Cases of the disease have been reported across Honduras (206 cases), Brazil (97 900 cases), Ethiopia (51 631 cases), Taiwan (96 cases, of which 21 are locally acquired), Thailand (9085 cases), Myanmar (97 cases, 26 confirmed), India (7 cases in Ahmedabad, Gujarat state; 74 cases in Delhi; 31 cases in Prakasam district, Andhra Pradesh state; 76 cases in Patna, Bihar state; 125 cases in Bophal, Madhya Pradesh state).
France, Spain, and the US have also reported imported cases with no local transmission.
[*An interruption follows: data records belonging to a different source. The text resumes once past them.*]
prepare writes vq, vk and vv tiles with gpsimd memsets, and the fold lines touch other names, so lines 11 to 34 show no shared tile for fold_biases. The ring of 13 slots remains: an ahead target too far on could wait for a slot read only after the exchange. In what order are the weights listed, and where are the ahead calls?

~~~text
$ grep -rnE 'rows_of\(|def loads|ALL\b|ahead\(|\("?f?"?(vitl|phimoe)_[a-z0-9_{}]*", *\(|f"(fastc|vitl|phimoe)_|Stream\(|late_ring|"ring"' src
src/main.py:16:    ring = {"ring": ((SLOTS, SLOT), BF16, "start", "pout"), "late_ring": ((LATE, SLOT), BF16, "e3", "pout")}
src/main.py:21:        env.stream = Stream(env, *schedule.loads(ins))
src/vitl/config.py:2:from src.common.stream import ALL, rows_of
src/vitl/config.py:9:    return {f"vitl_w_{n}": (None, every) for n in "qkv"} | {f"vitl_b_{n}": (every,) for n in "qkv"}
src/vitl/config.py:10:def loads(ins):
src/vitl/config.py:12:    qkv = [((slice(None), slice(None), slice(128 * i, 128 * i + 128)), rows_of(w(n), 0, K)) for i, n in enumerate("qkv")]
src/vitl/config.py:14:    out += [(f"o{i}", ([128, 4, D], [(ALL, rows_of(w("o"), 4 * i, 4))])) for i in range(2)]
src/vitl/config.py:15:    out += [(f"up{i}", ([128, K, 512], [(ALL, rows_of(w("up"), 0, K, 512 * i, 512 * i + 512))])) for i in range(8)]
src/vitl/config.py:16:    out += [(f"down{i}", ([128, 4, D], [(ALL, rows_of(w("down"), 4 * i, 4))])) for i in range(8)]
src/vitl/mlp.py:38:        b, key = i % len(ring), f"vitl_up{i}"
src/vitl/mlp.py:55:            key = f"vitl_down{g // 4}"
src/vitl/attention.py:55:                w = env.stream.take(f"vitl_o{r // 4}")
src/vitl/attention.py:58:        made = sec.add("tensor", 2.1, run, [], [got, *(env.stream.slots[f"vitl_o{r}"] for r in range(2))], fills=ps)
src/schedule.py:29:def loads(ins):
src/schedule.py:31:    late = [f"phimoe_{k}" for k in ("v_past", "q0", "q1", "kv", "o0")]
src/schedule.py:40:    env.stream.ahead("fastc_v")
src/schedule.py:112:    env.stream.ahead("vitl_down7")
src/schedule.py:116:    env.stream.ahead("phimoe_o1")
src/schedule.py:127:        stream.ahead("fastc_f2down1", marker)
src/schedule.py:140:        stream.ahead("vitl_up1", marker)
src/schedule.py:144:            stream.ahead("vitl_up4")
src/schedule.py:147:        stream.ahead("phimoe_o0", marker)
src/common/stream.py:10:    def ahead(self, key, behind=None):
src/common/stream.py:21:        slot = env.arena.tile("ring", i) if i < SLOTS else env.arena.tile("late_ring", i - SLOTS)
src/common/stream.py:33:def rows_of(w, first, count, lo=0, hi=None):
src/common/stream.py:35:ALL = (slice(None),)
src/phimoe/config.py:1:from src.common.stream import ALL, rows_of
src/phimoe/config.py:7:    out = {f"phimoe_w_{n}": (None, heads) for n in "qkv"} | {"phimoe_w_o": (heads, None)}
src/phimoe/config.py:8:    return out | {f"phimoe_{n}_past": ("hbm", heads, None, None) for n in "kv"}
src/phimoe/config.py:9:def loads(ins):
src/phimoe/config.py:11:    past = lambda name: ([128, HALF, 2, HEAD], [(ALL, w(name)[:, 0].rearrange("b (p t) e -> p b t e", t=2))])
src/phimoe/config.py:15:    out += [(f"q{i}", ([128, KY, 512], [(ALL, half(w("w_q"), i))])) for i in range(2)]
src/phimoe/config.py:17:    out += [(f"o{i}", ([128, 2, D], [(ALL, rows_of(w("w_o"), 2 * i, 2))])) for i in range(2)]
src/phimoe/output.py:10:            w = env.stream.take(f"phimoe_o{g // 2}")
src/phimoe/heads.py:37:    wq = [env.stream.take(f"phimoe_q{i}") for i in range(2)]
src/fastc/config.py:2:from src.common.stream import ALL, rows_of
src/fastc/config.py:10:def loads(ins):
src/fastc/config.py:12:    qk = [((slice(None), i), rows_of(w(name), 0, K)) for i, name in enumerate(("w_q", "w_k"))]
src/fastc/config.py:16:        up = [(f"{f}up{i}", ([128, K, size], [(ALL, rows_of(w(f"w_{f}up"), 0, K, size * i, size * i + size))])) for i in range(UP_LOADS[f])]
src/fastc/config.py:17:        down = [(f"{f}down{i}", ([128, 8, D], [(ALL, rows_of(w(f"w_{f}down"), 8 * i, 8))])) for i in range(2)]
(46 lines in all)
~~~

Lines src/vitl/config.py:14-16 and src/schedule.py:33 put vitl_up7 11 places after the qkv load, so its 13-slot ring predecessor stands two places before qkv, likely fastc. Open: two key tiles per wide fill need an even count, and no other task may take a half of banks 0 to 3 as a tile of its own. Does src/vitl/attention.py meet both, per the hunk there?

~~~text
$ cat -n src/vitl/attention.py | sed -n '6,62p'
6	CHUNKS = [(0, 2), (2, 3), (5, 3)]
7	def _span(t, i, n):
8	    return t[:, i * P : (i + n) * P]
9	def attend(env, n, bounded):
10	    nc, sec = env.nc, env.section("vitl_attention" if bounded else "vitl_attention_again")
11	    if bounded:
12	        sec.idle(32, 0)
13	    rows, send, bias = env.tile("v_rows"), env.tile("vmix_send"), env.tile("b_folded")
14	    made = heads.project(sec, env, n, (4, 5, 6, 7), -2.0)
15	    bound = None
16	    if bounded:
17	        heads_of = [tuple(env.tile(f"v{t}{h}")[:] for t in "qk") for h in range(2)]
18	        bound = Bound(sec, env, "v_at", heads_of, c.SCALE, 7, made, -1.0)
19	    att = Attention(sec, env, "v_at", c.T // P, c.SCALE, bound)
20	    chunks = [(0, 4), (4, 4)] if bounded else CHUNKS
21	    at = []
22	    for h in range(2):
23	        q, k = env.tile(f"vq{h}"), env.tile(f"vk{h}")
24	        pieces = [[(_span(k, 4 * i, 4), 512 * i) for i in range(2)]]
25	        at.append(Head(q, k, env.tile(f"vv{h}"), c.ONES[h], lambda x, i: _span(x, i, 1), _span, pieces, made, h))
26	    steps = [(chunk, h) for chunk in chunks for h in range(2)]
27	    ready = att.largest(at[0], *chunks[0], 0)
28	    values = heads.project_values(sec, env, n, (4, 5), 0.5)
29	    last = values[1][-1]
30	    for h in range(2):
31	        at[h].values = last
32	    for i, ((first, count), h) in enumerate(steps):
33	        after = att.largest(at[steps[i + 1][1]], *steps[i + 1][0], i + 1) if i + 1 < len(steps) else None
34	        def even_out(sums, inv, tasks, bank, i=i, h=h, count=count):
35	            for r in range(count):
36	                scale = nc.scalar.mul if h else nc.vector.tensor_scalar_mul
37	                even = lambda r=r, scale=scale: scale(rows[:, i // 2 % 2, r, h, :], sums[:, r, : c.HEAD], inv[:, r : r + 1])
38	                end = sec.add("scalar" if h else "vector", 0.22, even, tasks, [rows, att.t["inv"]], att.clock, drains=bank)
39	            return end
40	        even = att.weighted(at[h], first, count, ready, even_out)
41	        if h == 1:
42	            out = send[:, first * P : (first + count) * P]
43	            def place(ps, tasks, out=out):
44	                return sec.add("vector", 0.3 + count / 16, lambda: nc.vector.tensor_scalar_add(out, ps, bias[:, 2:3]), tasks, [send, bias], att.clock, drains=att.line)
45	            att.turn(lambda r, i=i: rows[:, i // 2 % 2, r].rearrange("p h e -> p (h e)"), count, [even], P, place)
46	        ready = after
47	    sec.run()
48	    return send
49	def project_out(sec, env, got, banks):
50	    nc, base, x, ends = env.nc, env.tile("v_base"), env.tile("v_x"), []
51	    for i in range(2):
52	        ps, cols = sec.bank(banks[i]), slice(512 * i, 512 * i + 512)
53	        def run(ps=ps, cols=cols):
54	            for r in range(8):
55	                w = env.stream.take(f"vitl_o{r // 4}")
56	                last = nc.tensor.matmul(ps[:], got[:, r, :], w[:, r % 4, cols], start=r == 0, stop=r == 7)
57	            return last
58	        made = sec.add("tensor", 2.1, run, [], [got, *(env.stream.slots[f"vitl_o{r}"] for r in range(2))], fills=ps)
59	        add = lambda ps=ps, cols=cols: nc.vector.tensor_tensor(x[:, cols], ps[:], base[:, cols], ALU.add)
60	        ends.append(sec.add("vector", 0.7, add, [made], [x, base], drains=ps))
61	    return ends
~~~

A new paper, in the International Journal of Infectious Diseases, looks at the lack of scientific understanding around Chikungunya. In assessing the history of Chikungunya outbreaks and the reporting of cases, and what gaps remain within our knowledge around the disease, the authors conclude: “There is still a long way until all patients with a post-CHIK disorder benefit from optimal, efficient, and not deleterious, evidence-based treatment.
Given the current trends of international human flows, the general practitioners, rheumatologists, and specialists on infectious diseases should all be aware of the worldwide multifocal emergence of CHIKV and its related challenges in individual and public health. Still more, it is not unlikely to expect in a not-distant future, new epidemics of CHIKV in tropical and subtropical areas of the world, which again lead to acute but also chronic consequences for significant proportions of affected populations.”